Federal Reserve President Chris Waller said Wednesday night that he is in no hurry to cut interest rates after strong inflation data for the first two months of the year.
“There is no need to rush to lower policy rates,'' Waller said in a speech in New York.
Recent data suggests that “to keep inflation on a sustainable trajectory towards 2%, it is probably prudent to keep interest rates in their current restrictive stance for longer than previously thought.” It will tell you that.”
Waller still expects to cut rates this year, but he is not prepared to do so unless there is further evidence that inflation continues to fall.
Waller's stance Wednesday was more cautious than recent comments from Fed Chairman Jay Powell and Chicago Fed President Austan Goolsby. Both men said last week that despite the higher-than-expected numbers in January and February, the basic story about falling inflation remained unchanged.
However, Atlanta Fed President Rafael Bostic said Friday that he currently expects only one rate cut this year, and believes it will occur later this year than previously expected.
Last Wednesday, the Federal Reserve decided to keep interest rates on hold and maintain the outlook for three rate cuts this year. Officials also raised their expectations for inflation and economic growth.

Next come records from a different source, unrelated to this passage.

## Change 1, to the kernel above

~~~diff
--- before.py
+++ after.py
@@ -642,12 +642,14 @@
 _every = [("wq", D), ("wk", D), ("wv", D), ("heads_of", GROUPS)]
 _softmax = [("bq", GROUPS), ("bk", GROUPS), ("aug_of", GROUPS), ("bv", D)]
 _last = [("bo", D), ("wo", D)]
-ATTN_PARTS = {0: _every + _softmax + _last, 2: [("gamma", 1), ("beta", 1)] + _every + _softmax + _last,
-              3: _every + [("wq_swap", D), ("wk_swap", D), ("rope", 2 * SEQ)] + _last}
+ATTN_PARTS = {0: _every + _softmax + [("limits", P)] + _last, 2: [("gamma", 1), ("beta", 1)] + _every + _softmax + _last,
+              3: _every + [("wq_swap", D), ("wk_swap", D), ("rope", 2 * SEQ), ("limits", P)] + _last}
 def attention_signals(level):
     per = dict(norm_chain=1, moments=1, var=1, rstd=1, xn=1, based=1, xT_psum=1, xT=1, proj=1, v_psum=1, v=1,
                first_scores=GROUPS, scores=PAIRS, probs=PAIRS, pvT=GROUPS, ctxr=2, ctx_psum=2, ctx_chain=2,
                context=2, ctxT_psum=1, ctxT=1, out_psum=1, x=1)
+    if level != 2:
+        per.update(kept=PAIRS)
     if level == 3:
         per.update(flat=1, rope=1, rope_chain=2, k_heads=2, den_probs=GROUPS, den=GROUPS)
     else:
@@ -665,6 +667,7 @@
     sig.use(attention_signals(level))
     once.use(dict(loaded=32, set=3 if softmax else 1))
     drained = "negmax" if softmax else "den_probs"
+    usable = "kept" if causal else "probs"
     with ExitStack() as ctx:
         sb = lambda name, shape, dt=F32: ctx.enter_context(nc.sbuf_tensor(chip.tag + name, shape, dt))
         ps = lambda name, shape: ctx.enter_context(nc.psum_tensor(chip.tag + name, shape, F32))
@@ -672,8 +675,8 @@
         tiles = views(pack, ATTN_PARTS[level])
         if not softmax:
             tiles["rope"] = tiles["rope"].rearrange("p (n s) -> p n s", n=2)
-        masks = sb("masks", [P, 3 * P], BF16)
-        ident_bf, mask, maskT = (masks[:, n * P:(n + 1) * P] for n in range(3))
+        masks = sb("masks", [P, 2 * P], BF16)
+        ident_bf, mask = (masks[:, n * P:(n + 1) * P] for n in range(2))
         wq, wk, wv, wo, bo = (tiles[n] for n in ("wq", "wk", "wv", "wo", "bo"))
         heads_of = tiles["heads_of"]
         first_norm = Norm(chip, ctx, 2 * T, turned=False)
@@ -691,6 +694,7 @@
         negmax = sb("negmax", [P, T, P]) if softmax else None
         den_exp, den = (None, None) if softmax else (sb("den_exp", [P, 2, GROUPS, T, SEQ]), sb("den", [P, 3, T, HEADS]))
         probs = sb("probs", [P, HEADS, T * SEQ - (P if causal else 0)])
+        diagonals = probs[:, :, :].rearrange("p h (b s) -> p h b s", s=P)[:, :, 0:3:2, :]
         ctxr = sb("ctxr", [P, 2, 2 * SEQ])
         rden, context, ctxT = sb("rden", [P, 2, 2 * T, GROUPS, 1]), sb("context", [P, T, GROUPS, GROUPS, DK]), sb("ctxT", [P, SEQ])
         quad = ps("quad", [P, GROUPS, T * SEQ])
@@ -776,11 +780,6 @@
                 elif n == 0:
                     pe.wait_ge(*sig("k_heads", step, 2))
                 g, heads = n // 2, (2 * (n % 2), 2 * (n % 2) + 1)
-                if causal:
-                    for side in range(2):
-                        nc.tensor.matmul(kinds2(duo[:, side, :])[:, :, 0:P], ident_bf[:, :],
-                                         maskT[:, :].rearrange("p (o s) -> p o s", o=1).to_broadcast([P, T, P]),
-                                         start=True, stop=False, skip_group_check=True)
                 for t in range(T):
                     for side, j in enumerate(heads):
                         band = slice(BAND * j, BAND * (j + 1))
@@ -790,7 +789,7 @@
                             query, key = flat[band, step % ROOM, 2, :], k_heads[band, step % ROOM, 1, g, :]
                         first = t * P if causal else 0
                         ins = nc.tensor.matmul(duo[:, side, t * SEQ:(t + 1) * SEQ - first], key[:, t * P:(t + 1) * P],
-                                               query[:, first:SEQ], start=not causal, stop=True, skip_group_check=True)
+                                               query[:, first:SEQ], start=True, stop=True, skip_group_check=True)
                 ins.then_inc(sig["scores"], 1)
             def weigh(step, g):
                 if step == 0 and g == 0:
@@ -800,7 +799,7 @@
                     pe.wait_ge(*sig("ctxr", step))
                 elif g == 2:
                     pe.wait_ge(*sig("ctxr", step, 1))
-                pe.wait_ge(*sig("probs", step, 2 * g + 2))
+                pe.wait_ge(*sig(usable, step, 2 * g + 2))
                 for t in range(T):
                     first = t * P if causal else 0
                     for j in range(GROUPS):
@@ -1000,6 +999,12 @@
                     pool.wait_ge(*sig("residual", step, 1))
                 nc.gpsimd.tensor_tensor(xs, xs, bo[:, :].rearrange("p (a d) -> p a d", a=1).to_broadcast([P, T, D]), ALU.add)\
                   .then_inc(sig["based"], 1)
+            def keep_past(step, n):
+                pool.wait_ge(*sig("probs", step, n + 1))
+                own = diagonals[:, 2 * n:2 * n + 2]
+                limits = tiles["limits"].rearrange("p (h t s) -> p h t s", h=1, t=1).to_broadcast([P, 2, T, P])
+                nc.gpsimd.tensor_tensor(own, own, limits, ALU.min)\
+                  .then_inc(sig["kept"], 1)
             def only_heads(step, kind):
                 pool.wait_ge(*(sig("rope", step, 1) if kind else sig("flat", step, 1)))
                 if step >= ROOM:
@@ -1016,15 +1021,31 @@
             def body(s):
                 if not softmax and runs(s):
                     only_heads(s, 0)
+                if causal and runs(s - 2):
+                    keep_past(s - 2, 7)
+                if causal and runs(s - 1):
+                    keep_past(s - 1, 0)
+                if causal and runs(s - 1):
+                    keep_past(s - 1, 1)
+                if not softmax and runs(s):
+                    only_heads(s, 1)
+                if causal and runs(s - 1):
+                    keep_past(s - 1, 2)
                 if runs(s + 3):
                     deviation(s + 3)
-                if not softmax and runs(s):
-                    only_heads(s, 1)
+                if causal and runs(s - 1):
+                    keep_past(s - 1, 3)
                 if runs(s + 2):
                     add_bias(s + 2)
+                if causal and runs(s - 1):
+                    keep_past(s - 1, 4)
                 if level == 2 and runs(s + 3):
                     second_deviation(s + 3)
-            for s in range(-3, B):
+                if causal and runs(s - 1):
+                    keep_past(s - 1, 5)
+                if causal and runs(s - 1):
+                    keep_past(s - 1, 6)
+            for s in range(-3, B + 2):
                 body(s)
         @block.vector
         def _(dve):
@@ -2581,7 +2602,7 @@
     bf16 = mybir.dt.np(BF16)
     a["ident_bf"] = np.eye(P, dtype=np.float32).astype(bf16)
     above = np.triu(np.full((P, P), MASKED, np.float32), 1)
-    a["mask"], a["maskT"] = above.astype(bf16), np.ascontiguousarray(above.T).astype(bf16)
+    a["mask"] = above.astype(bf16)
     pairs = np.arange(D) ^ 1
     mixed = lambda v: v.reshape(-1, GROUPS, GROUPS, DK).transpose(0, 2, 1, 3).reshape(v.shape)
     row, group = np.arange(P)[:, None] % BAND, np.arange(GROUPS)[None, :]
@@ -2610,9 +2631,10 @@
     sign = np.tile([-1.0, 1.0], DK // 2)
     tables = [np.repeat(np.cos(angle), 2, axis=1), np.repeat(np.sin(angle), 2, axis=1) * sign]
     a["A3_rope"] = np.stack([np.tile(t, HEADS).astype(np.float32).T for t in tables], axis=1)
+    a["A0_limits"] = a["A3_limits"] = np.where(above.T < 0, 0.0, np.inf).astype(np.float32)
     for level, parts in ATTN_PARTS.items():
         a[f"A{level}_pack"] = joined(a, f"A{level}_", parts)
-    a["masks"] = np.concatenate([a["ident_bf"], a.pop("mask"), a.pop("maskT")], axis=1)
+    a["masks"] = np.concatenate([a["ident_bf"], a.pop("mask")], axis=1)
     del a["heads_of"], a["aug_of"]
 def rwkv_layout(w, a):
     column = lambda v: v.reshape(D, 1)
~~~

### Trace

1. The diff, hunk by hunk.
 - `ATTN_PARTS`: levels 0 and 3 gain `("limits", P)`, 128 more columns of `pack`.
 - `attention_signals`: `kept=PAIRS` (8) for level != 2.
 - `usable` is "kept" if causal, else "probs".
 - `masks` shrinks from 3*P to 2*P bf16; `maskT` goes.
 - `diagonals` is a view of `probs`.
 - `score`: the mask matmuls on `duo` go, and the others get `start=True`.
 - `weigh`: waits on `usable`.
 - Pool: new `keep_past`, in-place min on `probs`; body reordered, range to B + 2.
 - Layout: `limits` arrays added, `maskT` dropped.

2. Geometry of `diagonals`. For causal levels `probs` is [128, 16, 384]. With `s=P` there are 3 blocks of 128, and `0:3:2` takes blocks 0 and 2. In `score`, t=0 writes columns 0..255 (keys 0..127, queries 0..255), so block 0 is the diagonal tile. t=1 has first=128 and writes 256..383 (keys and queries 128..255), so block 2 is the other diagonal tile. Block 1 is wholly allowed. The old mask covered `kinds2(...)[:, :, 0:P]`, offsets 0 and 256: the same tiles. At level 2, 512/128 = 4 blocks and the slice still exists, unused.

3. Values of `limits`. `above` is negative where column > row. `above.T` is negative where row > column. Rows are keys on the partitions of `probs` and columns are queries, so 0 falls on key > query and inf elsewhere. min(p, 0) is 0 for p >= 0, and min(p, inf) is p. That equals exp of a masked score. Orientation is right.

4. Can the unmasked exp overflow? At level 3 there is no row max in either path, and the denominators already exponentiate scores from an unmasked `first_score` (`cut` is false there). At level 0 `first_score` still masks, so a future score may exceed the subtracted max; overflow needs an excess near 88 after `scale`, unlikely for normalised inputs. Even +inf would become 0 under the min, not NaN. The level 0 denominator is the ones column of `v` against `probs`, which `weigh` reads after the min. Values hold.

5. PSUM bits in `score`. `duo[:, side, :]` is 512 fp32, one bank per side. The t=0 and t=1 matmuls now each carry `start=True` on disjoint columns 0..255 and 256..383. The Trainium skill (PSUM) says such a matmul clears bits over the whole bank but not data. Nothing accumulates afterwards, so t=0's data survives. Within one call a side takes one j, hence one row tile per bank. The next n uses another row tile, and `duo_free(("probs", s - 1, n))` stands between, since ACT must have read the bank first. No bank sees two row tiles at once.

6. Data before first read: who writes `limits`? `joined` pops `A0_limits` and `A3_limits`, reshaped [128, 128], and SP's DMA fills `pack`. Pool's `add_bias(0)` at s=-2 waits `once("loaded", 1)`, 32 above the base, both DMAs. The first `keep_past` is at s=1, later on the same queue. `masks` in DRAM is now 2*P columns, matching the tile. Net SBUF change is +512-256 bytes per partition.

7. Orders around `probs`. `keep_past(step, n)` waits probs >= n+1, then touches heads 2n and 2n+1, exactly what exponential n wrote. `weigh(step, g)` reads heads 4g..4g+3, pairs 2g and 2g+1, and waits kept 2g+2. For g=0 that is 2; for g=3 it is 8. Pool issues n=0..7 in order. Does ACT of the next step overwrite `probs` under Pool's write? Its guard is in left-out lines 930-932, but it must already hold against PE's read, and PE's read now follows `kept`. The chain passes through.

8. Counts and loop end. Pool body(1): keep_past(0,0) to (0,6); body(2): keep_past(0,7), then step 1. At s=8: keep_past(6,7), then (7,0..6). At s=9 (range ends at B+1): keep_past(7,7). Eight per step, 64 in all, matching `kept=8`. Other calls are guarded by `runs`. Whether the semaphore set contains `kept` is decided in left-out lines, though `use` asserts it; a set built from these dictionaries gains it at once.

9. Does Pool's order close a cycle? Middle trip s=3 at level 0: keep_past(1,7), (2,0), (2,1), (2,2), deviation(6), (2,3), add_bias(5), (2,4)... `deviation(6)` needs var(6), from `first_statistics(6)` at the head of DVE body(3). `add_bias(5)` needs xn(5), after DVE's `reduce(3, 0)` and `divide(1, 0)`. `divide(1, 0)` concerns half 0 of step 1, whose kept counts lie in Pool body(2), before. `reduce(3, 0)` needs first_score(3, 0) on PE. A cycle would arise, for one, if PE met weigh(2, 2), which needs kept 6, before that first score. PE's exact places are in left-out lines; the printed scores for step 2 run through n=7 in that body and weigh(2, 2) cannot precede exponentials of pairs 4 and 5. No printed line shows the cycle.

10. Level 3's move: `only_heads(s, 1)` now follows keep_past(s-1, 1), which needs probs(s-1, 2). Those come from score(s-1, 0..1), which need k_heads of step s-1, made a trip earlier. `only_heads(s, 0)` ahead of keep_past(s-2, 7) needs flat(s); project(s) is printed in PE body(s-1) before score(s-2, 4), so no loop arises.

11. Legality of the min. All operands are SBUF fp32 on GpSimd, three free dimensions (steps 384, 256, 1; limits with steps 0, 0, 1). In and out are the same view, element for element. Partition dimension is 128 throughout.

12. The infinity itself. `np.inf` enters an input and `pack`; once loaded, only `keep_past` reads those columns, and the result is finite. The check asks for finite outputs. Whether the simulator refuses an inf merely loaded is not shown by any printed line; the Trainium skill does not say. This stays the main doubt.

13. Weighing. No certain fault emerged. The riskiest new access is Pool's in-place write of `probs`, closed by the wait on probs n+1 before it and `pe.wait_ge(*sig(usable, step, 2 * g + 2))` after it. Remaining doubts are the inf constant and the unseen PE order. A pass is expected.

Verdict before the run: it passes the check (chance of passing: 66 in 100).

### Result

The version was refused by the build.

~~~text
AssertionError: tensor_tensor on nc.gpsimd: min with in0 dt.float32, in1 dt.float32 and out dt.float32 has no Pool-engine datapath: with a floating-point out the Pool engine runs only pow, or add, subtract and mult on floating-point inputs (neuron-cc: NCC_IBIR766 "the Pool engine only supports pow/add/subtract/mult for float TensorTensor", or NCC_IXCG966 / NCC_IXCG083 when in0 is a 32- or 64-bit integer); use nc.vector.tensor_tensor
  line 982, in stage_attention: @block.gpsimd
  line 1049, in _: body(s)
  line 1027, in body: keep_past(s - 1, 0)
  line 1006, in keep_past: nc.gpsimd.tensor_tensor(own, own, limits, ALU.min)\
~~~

The decision to maintain a policy of three rate cuts this year (the same number as expected in December) was based on the belief that the persistence of inflation data would prompt authorities to reduce the number of rate cuts in 2024. It was received and carried out.

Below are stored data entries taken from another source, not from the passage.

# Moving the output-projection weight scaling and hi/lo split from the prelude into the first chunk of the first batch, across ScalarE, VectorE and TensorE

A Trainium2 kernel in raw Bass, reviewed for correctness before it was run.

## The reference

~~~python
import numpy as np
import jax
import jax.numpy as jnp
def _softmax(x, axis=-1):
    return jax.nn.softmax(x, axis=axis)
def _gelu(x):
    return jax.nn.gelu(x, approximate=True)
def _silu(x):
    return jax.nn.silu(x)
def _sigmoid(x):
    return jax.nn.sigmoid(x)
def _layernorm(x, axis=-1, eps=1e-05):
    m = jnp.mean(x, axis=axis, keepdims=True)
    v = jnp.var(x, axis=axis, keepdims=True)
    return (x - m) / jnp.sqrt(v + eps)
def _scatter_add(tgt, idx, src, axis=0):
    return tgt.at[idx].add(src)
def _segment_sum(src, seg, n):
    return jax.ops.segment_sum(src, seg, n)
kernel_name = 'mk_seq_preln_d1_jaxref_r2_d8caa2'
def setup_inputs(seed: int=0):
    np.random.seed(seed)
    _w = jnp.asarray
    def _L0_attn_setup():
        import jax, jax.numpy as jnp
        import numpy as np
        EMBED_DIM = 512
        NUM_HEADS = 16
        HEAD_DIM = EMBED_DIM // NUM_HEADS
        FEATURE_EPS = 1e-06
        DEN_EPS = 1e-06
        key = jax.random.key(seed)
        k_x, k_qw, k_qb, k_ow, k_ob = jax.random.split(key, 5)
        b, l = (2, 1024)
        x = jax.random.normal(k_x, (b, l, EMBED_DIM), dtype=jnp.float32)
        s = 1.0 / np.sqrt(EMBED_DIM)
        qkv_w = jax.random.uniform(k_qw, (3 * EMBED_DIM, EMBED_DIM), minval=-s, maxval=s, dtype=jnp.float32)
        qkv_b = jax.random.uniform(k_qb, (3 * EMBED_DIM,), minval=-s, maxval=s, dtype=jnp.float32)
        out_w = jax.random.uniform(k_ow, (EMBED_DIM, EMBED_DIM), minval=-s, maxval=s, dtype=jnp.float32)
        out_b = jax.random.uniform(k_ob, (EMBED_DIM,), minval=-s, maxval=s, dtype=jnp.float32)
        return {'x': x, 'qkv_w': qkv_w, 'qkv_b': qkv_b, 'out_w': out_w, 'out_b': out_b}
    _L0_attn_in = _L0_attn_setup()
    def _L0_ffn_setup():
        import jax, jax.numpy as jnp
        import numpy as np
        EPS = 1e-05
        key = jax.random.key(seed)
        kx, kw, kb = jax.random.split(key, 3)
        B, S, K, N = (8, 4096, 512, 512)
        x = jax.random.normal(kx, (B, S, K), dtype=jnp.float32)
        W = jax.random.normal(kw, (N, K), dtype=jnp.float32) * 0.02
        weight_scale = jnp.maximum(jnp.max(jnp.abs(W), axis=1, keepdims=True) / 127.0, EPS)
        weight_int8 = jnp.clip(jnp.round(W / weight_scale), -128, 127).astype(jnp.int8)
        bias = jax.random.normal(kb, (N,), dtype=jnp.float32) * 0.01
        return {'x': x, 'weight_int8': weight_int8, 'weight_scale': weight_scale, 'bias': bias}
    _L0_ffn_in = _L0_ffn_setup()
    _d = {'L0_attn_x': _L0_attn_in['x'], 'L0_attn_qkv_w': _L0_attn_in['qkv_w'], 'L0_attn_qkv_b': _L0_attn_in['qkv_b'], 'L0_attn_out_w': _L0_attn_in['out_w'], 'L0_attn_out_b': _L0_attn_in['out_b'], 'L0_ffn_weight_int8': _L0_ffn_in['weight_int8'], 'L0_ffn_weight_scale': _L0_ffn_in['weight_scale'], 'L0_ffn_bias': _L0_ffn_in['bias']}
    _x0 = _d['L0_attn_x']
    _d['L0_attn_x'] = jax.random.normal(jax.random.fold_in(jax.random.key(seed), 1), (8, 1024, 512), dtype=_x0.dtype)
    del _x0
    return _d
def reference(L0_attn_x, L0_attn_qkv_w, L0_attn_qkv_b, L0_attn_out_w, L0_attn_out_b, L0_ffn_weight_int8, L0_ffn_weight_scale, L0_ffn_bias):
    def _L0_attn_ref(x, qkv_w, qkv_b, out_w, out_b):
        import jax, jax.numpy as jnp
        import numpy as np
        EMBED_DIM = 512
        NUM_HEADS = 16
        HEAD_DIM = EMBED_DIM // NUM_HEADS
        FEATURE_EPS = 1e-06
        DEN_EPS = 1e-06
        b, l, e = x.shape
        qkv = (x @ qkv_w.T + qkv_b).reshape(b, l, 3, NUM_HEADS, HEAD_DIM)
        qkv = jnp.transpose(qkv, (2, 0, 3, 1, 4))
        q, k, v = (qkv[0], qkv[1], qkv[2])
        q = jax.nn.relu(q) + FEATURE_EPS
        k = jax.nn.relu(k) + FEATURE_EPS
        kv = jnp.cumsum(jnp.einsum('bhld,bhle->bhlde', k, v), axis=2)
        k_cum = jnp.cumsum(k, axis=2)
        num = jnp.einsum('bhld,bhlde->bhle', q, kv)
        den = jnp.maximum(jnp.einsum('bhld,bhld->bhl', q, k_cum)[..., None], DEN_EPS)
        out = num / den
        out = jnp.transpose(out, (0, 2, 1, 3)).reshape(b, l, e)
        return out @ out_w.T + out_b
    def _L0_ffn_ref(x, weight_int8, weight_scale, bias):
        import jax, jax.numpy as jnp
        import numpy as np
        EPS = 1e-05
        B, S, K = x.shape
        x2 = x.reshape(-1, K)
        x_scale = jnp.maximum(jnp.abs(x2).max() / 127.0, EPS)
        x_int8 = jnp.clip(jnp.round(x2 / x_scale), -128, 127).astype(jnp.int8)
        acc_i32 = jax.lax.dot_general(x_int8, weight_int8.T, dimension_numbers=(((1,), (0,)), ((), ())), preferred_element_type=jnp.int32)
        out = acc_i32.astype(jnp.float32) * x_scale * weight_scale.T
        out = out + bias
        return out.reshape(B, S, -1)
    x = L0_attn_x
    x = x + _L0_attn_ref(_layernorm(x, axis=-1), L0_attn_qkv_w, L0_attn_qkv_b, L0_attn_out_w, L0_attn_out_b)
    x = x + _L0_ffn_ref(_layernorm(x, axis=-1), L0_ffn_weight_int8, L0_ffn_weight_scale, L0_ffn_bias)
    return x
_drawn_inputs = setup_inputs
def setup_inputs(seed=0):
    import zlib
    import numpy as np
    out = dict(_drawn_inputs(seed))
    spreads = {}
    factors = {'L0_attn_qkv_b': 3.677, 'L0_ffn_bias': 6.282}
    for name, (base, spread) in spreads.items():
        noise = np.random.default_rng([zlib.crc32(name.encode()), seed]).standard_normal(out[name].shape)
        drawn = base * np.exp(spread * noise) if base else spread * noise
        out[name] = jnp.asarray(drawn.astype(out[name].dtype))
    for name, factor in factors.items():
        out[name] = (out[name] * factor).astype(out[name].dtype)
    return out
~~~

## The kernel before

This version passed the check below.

Core consumer prices based on the Consumer Price Index rose at an annual rate of 3.8% in February, following an annual increase of 3.9% in January. These numbers are down from last year's levels of around 5.5%, but still nearly double the Fed's 2% inflation target.
Waller said an analysis of three- and six-month measurements of the consumer price index, which excludes volatile food and energy prices, shows that inflation has slowed and may be stagnant. Stated.
The Fed chief said he needs to see improving inflation data for at least a few months before he has enough confidence that starting to cut interest rates will keep the economy moving towards 2% inflation.
“Waiting a little longer before cutting rates is much less risky than acting too soon,” Waller said. “We don't want to cut policy rates too soon and risk a sustained rebound in inflation.”
Another key indicator Waller will be watching is the release of the personal consumption expenditure (PCE) price index for February this Friday.
The report includes “core” PCE inflation, a Fed-recommended measure that expects monthly price increases to moderate from the previous month.
Waller said that if the situation does not improve, the central bank is considering reducing the number of rate cuts overall this year, or delaying them further, given recent statistics. But he said he was in no rush to take that step just yet.
At last week's meeting, several policymakers removed one or more cuts from their outlook. The number of policymakers expecting three or more cuts this year has fallen, while the number expecting two or fewer has increased.